Страница 62 из 75
В осенний воскресный день мы собрались на Успенском кладбище, верстах в трех от города. Я настоял на кладбище для таинственности. Залитое нежарким солнцем кладбище багрянело увядшей листвой. Прохладное чистое небо манило запрокинуть голову, глядеть и впитывать в себя глазами опьянительную густую синь.
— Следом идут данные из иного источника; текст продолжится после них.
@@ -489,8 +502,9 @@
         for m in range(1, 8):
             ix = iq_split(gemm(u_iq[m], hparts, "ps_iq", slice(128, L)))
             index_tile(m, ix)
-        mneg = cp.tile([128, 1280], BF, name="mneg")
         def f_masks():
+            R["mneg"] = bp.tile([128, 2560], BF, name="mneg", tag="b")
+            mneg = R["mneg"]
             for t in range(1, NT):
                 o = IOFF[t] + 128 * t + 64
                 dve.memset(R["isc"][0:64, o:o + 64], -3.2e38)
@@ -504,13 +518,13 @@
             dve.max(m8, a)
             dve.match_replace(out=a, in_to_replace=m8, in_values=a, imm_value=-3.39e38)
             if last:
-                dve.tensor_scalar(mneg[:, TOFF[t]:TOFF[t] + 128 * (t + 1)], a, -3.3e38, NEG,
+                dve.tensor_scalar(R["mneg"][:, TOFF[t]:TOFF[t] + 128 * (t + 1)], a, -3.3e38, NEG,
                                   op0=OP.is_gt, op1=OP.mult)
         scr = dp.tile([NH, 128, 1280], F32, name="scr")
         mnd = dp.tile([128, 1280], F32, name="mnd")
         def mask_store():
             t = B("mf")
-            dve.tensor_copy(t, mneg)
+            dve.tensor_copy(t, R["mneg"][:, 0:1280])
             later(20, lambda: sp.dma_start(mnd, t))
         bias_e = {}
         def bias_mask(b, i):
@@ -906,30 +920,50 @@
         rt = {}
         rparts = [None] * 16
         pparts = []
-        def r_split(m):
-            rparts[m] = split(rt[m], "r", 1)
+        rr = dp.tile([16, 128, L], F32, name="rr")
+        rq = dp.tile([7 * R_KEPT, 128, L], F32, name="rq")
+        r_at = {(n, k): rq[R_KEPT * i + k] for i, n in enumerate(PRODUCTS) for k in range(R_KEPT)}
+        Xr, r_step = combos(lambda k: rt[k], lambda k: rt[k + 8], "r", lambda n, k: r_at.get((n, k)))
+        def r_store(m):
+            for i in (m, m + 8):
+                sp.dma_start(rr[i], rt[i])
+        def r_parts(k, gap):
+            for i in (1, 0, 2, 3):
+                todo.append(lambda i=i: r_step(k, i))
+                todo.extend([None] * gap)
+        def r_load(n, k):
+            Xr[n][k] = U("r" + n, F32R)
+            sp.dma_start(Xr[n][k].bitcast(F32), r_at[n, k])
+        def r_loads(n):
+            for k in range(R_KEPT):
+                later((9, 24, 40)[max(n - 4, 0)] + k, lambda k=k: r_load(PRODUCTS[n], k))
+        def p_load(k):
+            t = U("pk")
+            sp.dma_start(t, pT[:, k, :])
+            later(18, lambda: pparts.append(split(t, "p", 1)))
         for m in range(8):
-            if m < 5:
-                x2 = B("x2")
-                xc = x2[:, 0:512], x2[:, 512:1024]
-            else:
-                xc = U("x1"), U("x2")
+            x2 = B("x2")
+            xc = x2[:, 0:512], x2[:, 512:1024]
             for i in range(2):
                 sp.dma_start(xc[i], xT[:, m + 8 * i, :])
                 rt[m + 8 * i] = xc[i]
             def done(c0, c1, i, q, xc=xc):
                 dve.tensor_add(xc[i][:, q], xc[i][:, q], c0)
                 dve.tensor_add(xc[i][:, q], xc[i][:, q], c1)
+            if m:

А кресты, а памятники располагали к молчанию, к мыслям о равенстве перед природой счастливых и несчастных, знаменитых и безвестных, к признательности и к чувству превосходства, что вот тут, под тобой — мертвые, а ты молод и жив; они располагали также к грусти: прийдет время и кто-нибудь, тоже молодой, будет радоваться своей жизни над твоей могилой.
Но как бы то ни было: хорошо четырнадцатилетним в осенний прозрачный день побывать на кладбище, полежать на поздней траве, поглядеть в небо, потосковать, последить, как плывут в воздухе длинные паутинки… Хорошо!..
Открыть библиотеку решили без прений. Дальше надо было обдумать, на какие средства это сделать, как пополнять, где хранить библиотеку. Я располагал двумя-тремя десятками книг. Их я великодушно пожертвовал. У Пети Хорошавского и у Трубчевского тоже кое-что имелось. Они охотно отказались от своих книг.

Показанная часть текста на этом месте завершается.